Dropbox Petitions FISA For Right To Disclose National Security Requests
September 25, 2013

Dropbox Joins Major Tech Firms In Push To Disclose Government Data Requests

redOrbit Staff & Wire Reports - Your Universe Online

Cloud storage provider Dropbox has joined Google, Microsoft, Facebook, Yahoo, LinkedIn and others in seeking permission to publish the number of national security requests it has received from the federal government, and the number of users those requests involve.

The company filed a petition with the US Foreign Intelligence Surveillance (FISA) Court this week seeking confirmation that it has the right to disclose the exact number of national security requests it receives from the government.

“Today we filed a legal brief asking the court to confirm that we have the right to report the number of national security requests we receive, if any.” Dropbox said in an update to its transparency report page on Monday.

In its latest transparency report, released in January, Dropbox said the government only allowed the company to disclose the aggregate number of all law enforcement and national security requests it had received. Even then, the disclosure must be in large bands, the company said.

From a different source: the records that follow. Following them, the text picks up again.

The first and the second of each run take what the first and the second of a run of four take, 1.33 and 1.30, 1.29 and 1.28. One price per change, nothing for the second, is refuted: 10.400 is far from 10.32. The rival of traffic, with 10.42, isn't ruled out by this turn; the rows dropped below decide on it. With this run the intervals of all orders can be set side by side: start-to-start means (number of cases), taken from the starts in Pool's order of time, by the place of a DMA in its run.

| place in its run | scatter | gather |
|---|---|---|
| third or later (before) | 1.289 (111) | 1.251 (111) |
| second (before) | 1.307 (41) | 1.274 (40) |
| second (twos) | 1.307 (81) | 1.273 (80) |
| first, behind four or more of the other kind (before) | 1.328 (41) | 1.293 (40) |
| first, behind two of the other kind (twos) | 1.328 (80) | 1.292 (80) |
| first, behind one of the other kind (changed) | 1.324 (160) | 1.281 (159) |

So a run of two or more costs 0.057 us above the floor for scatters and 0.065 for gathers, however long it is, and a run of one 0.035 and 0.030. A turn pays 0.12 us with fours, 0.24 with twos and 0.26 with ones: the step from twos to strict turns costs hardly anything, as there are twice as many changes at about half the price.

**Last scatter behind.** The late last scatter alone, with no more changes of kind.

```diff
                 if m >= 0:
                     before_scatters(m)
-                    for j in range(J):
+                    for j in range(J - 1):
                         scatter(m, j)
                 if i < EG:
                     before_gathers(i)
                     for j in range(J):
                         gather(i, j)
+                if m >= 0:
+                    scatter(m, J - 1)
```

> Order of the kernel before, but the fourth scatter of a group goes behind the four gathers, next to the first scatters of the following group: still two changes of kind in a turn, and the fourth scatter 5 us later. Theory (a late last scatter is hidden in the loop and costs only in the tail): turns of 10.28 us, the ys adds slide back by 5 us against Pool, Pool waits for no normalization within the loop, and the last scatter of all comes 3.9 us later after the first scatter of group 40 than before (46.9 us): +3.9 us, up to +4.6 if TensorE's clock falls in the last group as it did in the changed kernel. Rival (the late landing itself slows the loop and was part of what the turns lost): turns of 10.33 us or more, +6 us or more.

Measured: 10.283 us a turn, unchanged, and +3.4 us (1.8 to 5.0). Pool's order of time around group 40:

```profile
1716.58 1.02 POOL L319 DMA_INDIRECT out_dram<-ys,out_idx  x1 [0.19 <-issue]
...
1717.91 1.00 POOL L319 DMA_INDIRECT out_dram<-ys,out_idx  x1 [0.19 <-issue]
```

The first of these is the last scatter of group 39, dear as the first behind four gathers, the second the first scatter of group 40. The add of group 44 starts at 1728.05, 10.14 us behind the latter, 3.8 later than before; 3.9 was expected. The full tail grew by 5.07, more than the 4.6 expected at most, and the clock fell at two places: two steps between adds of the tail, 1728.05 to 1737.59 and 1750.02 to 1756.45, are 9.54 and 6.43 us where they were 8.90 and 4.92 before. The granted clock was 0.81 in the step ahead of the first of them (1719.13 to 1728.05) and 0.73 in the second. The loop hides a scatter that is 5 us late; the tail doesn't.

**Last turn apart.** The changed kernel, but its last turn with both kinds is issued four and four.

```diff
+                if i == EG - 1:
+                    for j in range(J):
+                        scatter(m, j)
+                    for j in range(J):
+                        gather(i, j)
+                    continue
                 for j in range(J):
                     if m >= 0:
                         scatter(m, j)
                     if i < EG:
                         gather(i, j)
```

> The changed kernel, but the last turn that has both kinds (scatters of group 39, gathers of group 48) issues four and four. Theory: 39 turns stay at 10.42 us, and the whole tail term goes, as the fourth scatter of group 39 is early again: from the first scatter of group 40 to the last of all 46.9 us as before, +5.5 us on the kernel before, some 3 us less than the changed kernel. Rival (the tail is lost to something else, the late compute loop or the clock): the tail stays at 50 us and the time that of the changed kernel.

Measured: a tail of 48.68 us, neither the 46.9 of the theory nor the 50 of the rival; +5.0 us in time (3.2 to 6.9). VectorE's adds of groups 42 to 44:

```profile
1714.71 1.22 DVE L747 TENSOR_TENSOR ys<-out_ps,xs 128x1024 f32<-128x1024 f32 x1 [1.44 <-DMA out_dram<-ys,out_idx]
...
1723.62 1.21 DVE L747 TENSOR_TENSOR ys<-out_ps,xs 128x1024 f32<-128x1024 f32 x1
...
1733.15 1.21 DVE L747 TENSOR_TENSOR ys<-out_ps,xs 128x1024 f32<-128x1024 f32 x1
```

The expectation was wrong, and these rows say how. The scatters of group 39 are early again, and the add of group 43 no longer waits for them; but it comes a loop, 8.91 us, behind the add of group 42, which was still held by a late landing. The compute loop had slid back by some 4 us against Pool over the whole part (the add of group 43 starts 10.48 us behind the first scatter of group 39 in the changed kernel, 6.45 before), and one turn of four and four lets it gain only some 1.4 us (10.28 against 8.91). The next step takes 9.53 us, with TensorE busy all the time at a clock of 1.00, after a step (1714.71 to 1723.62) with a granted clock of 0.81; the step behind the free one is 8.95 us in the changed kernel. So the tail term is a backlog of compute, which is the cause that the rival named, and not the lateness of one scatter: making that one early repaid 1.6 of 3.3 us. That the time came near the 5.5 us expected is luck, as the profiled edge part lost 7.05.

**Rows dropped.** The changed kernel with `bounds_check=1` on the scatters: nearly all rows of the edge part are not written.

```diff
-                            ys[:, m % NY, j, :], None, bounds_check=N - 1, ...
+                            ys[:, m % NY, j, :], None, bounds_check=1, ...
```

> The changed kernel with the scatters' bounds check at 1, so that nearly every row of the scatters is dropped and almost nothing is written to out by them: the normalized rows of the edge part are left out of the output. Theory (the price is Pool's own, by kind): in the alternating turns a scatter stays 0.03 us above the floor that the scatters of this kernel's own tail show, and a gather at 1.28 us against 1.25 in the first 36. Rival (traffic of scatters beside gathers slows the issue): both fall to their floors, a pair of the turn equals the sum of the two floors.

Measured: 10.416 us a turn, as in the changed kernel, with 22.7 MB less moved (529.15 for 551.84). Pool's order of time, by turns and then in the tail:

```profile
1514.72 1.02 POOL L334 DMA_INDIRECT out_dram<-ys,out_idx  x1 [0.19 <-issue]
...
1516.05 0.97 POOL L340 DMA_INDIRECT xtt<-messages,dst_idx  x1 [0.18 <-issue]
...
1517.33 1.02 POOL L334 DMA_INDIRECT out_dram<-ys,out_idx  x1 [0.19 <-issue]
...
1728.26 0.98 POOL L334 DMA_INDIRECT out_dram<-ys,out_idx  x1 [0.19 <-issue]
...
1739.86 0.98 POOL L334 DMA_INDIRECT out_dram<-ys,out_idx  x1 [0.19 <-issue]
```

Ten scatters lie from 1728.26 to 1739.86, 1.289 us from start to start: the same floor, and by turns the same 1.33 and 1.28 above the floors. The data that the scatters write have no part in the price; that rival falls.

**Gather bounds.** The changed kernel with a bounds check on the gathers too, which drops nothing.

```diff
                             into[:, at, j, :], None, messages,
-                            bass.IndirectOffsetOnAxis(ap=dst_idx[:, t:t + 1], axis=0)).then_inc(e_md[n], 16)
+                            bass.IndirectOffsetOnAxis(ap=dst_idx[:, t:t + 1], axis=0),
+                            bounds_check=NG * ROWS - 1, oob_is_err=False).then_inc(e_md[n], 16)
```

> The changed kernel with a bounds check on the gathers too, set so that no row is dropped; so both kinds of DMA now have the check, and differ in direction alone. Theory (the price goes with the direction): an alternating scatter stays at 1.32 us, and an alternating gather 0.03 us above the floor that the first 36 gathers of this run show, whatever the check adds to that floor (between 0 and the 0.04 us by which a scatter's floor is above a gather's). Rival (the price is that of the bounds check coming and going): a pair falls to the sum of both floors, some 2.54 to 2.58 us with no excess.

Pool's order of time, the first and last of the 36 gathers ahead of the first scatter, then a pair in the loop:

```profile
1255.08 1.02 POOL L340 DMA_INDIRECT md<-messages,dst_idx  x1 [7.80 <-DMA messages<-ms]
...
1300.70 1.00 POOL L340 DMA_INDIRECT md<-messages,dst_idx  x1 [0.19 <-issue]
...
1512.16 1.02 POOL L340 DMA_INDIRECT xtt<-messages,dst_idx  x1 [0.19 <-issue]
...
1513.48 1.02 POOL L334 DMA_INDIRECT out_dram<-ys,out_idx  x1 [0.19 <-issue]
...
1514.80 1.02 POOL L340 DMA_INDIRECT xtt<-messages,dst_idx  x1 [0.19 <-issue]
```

“A report in that form decreases transparency, especially for companies that receive zero or very few national security requests,” Dropbox said at the time.

In its petition to the FISA court this week, Dropbox argued that it has a right to publish both the exact number of national security requests it receives, and how many of its users are affected.

Government requests for data can come under Section 215 of the Patriot Act, the Foreign Intelligence Surveillance Act (FISA) and national security letters. However, to date, no company has been able to publish the exact numbers for all of these categories in a single report, and many companies are beginning to see this limitation as a First Amendment issue.

“There is no statute, nor any other law, supporting the government’s demands. To the contrary, the proposed gag order violates the First Amendment, as it interferes with both the public’s right to obtain truthful information about a matter of substantial public debate and service providers’ rights to publish such information,” Dropbox wrote in its brief.

The company explained that the government has permitted it to publish these numbers, but only when combined with the broader data requests it receives from other law enforcement agencies, who sometimes ask for data associated with criminal cases apart from national security issues.

Additionally, Dropbox is only allowed to disclose these requests in groups of thousands.

“Because Dropbox received fewer than 100 regular law-enforcement requests last year, reporting in the government’s format would decrease Dropbox’s ongoing transparency efforts,” the company said, adding that this approach harms public debate and discussion, without any societal benefit.

The company provided the following table from its most recent transparency report to illustrate its point:

Had Dropbox received just one national-security request during that period, and had it wished to include that single request in its report, the government’s approach would require Dropbox’s report to look like this:

“Because Dropbox is unwilling to distort its reporting this way, it instead must omit information about the number of national-security requests,” the company said. “That result is bad for the public.”

Dropbox said it would prefer to report any national-security requests in the same way it reports law-enforcement requests – by disclosing the total number of requests received over a given period of time, along with the number of affected accounts.

“The government’s effort to silence online services and thereby keep the public in the dark is not at all tailored to protecting national security,” Dropbox wrote in its petition.

“No harm to national security can be expected from the Service Providers releasing accurate information about the number of national-security requests that have been made.”

Dropbox is only the latest tech firm to call on the government to loosen its disclosure rules for government data requests. It’s uncertain what effect, if any, Dropbox’s petition will have with the FISA court, whose proceedings may remain secret.